◆ **Required action**: Working from the records below, repeat exactly the lines starting at the line that contains "## Afterwards" and ending at the line that contains "in part luck.", inclusive.

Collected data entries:
★ ★ ★ ★

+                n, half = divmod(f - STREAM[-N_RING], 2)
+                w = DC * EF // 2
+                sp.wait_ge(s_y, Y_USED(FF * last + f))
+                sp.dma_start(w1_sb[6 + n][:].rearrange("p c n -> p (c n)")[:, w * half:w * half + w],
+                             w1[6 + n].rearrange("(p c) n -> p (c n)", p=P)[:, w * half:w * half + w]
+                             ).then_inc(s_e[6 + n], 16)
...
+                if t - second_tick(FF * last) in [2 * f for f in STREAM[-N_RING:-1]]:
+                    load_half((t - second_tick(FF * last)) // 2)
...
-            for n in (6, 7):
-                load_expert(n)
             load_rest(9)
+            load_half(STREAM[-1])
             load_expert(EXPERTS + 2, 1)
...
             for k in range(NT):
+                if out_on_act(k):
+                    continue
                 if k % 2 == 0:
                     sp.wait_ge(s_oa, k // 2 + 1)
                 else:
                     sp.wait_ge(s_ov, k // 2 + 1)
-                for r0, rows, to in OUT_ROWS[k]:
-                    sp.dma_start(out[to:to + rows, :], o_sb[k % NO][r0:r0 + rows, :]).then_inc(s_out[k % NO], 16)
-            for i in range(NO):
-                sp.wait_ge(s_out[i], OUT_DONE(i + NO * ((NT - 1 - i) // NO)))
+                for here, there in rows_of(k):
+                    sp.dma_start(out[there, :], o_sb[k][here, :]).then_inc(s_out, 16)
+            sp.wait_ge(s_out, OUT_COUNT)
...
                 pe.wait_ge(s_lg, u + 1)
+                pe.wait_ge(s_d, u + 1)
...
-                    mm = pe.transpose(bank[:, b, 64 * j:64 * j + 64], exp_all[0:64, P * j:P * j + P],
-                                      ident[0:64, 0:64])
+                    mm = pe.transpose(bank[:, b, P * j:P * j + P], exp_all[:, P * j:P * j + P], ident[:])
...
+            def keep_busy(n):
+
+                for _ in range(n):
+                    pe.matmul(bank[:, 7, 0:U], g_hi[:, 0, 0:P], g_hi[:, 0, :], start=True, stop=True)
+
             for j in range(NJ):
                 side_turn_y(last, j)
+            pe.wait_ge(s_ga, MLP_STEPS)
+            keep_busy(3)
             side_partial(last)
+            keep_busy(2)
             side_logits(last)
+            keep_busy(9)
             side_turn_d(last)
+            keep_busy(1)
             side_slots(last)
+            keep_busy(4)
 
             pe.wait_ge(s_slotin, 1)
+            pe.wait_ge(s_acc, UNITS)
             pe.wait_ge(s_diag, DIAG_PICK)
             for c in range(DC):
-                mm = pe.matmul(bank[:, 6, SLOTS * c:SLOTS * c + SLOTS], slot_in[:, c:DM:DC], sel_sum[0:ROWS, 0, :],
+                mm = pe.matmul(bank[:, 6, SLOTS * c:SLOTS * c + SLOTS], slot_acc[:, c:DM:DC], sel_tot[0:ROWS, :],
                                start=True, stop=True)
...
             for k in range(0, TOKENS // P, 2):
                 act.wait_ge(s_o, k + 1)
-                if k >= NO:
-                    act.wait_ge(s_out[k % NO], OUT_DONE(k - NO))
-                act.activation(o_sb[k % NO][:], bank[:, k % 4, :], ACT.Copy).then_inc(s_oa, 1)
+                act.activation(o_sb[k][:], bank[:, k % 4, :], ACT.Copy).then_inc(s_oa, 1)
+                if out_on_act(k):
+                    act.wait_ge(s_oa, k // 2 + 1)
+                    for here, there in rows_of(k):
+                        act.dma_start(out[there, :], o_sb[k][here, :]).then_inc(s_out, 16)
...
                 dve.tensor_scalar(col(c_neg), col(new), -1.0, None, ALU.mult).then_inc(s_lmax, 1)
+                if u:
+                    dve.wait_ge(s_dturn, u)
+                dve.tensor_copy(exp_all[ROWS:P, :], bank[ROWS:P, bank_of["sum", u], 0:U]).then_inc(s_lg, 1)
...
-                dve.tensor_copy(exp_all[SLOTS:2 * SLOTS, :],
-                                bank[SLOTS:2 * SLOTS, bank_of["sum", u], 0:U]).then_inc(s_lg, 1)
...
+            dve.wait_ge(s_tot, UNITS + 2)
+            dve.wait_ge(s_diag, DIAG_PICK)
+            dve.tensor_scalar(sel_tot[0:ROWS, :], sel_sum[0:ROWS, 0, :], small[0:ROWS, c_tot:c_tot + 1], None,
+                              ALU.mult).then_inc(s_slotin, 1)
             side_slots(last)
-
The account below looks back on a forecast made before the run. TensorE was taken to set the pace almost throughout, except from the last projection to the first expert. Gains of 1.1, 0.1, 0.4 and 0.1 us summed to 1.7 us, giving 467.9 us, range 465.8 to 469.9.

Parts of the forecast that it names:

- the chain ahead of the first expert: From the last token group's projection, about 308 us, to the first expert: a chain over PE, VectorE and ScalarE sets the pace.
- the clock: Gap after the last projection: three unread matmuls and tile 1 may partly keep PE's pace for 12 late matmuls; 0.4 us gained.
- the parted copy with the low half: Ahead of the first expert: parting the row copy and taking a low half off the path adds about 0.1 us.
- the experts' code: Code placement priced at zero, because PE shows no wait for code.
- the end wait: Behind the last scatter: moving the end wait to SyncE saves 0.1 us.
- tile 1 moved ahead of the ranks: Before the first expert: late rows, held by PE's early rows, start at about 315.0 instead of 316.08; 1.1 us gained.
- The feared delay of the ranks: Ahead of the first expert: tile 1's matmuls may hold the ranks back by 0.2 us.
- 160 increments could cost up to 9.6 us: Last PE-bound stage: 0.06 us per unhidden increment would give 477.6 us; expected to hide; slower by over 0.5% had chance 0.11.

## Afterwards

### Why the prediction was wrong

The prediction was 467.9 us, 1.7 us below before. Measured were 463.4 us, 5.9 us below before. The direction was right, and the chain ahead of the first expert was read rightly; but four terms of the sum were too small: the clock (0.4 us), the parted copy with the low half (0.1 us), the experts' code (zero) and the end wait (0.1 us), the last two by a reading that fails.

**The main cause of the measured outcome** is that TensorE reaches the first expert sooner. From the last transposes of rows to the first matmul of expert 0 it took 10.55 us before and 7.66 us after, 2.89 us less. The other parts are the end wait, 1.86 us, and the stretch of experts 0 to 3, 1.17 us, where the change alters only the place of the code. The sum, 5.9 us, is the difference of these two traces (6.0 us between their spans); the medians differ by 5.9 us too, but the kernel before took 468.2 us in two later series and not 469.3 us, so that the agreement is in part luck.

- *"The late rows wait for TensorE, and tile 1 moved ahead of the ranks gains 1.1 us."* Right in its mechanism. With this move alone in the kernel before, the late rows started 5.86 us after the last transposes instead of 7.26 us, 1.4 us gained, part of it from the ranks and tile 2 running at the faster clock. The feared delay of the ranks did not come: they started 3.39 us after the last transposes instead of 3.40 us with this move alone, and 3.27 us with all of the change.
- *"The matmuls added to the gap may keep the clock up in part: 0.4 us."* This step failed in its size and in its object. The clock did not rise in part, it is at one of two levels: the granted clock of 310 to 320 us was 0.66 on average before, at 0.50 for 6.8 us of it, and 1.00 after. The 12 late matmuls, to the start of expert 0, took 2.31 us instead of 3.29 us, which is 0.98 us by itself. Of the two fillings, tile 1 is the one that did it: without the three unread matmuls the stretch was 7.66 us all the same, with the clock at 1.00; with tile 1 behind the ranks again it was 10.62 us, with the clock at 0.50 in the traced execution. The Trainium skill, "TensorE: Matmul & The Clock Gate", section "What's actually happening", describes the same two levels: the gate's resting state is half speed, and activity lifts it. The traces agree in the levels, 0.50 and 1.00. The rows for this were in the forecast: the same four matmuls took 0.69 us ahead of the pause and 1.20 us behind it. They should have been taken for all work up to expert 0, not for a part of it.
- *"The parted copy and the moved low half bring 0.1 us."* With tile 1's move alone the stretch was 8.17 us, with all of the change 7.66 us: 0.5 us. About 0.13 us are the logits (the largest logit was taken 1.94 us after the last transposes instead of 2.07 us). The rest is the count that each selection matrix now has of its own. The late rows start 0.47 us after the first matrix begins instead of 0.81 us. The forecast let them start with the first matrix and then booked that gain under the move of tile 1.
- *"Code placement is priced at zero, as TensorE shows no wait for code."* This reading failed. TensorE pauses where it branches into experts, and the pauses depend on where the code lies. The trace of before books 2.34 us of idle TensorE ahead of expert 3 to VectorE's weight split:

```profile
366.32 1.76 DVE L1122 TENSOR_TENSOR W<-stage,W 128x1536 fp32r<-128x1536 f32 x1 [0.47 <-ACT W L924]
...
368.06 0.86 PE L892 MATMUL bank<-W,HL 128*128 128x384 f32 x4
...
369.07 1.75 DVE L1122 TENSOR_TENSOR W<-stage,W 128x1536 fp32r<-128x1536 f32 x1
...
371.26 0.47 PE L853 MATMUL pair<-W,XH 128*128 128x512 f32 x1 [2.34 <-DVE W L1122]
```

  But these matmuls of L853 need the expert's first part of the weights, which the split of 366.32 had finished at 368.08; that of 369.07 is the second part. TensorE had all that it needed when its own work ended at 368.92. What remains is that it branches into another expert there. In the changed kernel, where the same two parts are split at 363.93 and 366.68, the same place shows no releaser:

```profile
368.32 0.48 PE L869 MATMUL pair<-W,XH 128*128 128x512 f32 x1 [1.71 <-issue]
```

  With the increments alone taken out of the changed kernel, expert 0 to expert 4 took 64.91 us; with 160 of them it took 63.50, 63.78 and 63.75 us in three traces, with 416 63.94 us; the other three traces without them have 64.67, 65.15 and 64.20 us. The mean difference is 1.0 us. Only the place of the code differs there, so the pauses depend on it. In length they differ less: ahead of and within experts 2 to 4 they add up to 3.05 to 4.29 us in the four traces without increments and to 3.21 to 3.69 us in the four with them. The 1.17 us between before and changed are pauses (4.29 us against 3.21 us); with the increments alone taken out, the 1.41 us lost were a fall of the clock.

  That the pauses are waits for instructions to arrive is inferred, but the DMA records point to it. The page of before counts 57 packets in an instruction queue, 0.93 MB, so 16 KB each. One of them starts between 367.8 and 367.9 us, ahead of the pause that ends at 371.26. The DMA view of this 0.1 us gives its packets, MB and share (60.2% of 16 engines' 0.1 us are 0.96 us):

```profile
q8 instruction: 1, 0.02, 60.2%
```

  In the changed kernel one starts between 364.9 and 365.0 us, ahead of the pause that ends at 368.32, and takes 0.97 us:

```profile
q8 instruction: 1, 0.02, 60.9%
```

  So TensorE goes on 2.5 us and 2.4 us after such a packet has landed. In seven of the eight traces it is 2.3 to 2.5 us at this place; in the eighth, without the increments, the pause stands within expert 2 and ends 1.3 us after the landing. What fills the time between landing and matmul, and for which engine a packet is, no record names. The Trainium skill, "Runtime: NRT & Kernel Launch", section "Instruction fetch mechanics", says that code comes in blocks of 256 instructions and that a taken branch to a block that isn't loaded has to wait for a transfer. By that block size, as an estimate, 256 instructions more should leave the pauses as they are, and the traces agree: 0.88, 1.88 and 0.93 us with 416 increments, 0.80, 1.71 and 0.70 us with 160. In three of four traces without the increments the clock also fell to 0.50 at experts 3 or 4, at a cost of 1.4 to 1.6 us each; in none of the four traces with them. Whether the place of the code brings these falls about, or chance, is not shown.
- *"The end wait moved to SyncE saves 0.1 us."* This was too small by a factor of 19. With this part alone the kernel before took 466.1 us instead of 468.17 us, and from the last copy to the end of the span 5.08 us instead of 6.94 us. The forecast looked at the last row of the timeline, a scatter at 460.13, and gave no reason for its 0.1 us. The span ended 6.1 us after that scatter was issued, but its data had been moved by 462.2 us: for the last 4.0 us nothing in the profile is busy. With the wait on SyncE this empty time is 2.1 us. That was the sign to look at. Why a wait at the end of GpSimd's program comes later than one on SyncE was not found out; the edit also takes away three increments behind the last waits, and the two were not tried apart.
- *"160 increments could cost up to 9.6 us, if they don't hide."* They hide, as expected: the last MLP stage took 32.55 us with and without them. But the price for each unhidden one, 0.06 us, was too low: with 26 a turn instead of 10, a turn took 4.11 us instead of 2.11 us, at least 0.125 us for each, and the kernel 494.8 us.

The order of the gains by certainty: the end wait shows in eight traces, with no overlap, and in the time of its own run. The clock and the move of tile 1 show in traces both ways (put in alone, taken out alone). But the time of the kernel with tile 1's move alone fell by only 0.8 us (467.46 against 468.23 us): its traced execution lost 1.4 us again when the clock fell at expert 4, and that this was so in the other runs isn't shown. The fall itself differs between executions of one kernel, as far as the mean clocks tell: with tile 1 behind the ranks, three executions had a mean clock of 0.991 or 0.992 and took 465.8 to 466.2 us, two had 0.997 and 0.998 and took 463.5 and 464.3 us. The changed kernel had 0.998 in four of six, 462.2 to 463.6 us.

★ ★ ★ ★

◆ **Solution**:
## Afterwards

### Why the prediction was wrong

The prediction was 467.9 us, 1.7 us below before. Measured were 463.4 us, 5.9 us below before. The direction was right, and the chain ahead of the first expert was read rightly; but four terms of the sum were too small: the clock (0.4 us), the parted copy with the low half (0.1 us), the experts' code (zero) and the end wait (0.1 us), the last two by a reading that fails.

**The main cause of the measured outcome** is that TensorE reaches the first expert sooner. From the last transposes of rows to the first matmul of expert 0 it took 10.55 us before and 7.66 us after, 2.89 us less. The other parts are the end wait, 1.86 us, and the stretch of experts 0 to 3, 1.17 us, where the change alters only the place of the code. The sum, 5.9 us, is the difference of these two traces (6.0 us between their spans); the medians differ by 5.9 us too, but the kernel before took 468.2 us in two later series and not 469.3 us, so that the agreement is in part luck.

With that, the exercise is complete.